Rep. Dana Rohrabacher (R-Huntington Beach) who, among other things, chairs the House subcommittee o­n space and aeronautics and has introduced two bills encouraging research o­n threats from outer space, set the tone during a keynote address.

“Bin Laden was out there like a near-Earth object for a long time,” he said. “It took 9/11 — the slaughter of 3,000 innocents — for us to pay attention to that threat. I hope it won't take that long for us to recognize the threat of near-Earth objects; so far we've had a very tepid response.”

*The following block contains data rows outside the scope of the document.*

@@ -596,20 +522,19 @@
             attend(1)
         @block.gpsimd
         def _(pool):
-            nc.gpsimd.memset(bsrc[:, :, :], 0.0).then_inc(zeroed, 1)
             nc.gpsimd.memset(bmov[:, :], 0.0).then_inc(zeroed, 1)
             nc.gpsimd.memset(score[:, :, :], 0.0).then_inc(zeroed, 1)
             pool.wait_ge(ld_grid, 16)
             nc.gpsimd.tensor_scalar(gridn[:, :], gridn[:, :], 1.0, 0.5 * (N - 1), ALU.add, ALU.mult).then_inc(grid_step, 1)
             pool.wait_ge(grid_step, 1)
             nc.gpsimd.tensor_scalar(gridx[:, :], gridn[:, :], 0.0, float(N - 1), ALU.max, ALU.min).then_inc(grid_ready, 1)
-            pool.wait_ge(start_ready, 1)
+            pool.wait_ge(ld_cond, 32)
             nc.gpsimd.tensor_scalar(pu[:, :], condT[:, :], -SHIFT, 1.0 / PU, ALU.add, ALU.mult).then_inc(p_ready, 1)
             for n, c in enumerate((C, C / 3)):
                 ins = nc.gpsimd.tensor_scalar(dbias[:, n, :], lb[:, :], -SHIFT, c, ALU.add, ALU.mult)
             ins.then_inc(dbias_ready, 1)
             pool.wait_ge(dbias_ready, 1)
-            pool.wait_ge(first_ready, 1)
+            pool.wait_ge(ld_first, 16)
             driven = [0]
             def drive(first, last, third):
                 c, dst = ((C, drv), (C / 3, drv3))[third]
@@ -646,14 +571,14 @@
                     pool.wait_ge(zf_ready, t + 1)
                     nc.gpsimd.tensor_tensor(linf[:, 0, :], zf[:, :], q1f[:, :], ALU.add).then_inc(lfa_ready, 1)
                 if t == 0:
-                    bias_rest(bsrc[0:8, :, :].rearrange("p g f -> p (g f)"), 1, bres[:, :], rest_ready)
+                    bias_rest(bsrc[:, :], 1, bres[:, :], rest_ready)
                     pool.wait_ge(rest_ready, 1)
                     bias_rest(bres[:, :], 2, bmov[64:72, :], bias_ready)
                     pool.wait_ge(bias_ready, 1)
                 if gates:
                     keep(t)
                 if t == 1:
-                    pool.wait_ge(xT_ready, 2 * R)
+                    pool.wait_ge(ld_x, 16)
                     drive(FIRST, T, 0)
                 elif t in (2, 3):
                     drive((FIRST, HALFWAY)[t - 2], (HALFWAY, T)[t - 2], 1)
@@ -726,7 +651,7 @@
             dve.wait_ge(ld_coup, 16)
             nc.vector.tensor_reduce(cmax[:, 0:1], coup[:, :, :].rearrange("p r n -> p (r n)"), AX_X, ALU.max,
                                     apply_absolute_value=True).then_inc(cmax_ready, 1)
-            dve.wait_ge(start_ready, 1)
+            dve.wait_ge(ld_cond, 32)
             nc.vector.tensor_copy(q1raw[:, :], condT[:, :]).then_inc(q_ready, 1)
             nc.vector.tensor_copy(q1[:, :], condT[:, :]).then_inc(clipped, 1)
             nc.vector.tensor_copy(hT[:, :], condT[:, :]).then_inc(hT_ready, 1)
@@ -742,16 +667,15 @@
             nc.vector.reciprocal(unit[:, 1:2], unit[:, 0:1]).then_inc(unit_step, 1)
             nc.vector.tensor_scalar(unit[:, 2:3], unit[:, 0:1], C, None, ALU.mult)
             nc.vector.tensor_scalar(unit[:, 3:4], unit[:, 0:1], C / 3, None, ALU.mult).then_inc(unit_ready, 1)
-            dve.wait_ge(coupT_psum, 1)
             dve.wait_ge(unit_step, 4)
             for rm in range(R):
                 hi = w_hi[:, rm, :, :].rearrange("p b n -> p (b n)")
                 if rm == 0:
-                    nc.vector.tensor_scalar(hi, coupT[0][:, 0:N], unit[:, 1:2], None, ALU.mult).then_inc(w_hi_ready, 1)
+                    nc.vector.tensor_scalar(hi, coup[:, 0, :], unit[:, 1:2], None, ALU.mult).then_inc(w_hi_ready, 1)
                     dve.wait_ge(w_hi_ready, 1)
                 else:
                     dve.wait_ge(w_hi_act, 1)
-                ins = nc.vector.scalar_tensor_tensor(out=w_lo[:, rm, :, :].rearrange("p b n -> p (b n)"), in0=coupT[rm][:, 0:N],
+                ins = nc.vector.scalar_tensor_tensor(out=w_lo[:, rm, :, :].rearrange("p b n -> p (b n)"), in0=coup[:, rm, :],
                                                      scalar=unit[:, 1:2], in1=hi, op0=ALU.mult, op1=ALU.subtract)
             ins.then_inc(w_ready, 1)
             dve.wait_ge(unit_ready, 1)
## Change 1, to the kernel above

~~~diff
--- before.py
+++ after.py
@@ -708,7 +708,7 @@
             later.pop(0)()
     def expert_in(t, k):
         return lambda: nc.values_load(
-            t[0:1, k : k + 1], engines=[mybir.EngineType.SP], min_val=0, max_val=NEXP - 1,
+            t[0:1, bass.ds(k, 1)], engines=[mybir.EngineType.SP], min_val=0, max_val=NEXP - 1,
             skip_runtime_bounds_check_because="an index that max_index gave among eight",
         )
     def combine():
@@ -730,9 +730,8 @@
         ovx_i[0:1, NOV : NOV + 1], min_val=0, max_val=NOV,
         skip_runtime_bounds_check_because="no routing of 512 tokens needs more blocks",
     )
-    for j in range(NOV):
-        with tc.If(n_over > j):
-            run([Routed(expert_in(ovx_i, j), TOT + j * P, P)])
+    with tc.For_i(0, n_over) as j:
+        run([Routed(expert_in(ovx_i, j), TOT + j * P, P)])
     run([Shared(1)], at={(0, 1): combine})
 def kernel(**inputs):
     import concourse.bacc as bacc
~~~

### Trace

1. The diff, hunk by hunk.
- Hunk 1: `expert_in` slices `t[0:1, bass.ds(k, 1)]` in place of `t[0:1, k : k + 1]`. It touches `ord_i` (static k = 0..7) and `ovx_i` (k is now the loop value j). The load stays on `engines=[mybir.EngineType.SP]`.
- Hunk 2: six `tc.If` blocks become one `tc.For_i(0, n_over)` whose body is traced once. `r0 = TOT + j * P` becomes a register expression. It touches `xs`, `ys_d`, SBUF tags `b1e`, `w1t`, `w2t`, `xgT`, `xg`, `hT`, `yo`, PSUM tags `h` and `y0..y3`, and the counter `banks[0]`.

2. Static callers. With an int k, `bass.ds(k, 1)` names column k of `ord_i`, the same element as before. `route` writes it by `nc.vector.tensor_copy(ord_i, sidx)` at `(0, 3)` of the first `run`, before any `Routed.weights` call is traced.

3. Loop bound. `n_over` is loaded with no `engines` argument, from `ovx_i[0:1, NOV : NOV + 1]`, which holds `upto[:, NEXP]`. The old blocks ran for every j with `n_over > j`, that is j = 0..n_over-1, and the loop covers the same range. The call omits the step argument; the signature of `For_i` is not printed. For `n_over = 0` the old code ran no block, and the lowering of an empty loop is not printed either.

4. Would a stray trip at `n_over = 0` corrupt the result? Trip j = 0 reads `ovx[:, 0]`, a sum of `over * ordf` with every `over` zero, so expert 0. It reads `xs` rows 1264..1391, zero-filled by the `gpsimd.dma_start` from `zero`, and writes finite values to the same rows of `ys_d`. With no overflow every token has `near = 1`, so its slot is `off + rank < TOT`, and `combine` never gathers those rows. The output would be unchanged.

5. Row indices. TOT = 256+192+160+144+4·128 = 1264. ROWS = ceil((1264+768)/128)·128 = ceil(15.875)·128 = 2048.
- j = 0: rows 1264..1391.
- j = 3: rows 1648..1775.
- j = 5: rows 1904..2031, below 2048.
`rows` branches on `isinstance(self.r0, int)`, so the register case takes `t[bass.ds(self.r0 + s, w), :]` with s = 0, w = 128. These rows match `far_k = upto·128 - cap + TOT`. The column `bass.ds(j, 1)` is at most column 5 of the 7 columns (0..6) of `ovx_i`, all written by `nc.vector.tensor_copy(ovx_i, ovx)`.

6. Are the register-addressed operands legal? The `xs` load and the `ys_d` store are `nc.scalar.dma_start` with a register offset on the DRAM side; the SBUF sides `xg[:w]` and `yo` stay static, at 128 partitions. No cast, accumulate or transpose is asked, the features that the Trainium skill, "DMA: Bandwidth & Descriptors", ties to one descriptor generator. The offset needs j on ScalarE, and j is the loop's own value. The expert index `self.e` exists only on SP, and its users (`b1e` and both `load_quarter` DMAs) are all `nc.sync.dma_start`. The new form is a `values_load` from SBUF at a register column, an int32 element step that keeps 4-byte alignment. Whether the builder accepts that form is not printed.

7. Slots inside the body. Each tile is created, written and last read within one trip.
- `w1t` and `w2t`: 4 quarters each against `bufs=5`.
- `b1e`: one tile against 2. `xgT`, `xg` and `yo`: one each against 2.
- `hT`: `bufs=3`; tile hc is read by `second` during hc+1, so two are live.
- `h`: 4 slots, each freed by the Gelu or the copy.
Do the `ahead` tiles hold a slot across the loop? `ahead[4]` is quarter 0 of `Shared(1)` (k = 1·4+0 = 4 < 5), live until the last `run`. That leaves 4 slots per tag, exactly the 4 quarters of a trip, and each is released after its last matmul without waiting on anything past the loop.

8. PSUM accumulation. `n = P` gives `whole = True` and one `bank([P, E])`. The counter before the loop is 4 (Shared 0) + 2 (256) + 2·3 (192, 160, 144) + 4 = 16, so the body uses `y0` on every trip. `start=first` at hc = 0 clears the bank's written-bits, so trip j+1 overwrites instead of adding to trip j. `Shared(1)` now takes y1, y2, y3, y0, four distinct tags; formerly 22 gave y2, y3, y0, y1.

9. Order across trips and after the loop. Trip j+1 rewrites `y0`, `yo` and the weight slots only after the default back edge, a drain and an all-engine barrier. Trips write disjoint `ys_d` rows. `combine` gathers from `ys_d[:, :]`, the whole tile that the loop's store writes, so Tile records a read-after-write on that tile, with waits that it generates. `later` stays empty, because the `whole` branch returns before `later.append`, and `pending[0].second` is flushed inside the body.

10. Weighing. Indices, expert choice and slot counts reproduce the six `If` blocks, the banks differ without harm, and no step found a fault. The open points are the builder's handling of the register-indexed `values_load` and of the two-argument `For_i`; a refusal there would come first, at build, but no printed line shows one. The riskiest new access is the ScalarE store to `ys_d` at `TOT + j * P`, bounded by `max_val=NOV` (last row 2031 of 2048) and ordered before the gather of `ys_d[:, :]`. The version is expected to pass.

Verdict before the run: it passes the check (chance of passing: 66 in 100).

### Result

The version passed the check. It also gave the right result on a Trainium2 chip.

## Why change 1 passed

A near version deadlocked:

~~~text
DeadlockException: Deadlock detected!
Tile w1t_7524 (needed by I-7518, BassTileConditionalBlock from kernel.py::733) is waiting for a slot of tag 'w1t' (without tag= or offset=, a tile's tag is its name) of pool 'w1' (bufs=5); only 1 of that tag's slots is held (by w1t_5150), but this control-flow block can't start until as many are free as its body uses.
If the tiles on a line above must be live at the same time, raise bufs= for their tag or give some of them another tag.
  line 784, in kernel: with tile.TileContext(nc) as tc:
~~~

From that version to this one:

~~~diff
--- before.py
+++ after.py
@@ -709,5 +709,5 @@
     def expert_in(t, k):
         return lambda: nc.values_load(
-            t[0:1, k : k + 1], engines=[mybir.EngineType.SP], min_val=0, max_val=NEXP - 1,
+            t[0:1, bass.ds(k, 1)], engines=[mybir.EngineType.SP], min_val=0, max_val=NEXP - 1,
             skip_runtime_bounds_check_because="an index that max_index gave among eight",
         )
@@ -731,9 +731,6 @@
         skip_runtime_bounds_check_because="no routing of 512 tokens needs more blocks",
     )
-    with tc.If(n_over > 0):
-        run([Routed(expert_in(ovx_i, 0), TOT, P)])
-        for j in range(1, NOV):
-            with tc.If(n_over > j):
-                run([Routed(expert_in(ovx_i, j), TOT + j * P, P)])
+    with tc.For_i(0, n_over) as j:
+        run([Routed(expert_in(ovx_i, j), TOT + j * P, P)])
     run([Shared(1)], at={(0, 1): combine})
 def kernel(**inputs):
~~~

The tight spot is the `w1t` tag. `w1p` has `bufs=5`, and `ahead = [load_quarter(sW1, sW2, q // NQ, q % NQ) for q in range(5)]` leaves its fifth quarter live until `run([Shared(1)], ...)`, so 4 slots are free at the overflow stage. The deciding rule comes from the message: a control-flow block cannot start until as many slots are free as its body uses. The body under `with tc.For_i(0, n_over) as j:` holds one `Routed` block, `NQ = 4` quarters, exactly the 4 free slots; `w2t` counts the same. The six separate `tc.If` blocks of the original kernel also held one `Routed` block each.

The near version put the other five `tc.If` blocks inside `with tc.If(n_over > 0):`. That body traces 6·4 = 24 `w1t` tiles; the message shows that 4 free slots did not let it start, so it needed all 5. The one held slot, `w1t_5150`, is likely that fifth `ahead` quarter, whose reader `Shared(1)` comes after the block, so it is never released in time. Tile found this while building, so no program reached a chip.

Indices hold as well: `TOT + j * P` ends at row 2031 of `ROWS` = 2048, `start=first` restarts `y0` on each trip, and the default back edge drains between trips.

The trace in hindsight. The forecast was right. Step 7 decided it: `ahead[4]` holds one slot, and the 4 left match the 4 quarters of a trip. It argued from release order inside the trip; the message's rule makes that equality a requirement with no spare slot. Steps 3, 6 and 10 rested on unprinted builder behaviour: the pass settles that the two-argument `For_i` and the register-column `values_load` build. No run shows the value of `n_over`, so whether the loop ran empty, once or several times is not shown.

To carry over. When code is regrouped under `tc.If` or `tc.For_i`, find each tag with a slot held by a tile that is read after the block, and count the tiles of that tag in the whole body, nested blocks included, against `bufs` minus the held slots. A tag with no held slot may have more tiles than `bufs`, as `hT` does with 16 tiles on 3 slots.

In fact, the U.S. government has been tracking and charting the paths of large asteroids since 1998. To date, Morrison said, about 60% of all those known have been charted; about 90% are expected to be done by 2008. “Among those charted,” he said, “there appears to be no danger.” As for the others, Morrison said, “I can't tell you anything about them — o­ne could hit us in an hour, though it's not very likely.”

He bases that mixed assessment o­n the belief of most scientists that truly catastrophic asteroid collisions occur o­nly about o­nce every million years. The uncertainty, he said, stems from the fact that, because the last such collision occurred in prerecorded history, its date is unknown. (A more minor incident — the magnitude of which occurs about o­nce every 100 years — happened in 1908, leveling more than 1,000 square miles of Siberian forest.)

“We want certainty,” Morrison said. “If you cross a street, you don't predict the probability of a car being there; you look to see if o­ne's coming.”

Conference organizers say that, for starters, they intend to encourage the continuation of that process. The conference — held in Garden Grove because, Ailor said, “it seemed like a good place to start [and] the weather is good this time of year” — is expected to be the first of many held at least o­nce every four years.

At Monday's opening session, participants heard presentations o­n the threat posed by asteroids and the methods by which it is assessed. Sessions through the rest of the week, Ailor said, will cover such topics as how to move a near-Earth object off course (including the early planning of a mission to do so), how to prepare for the disaster that will ensue if preventive efforts fail, and how to affect political and policy issues related to the impending threat.

“We want people to get excited about this topic,” Ailor said. “We want young people to consider it as a subject for future work.”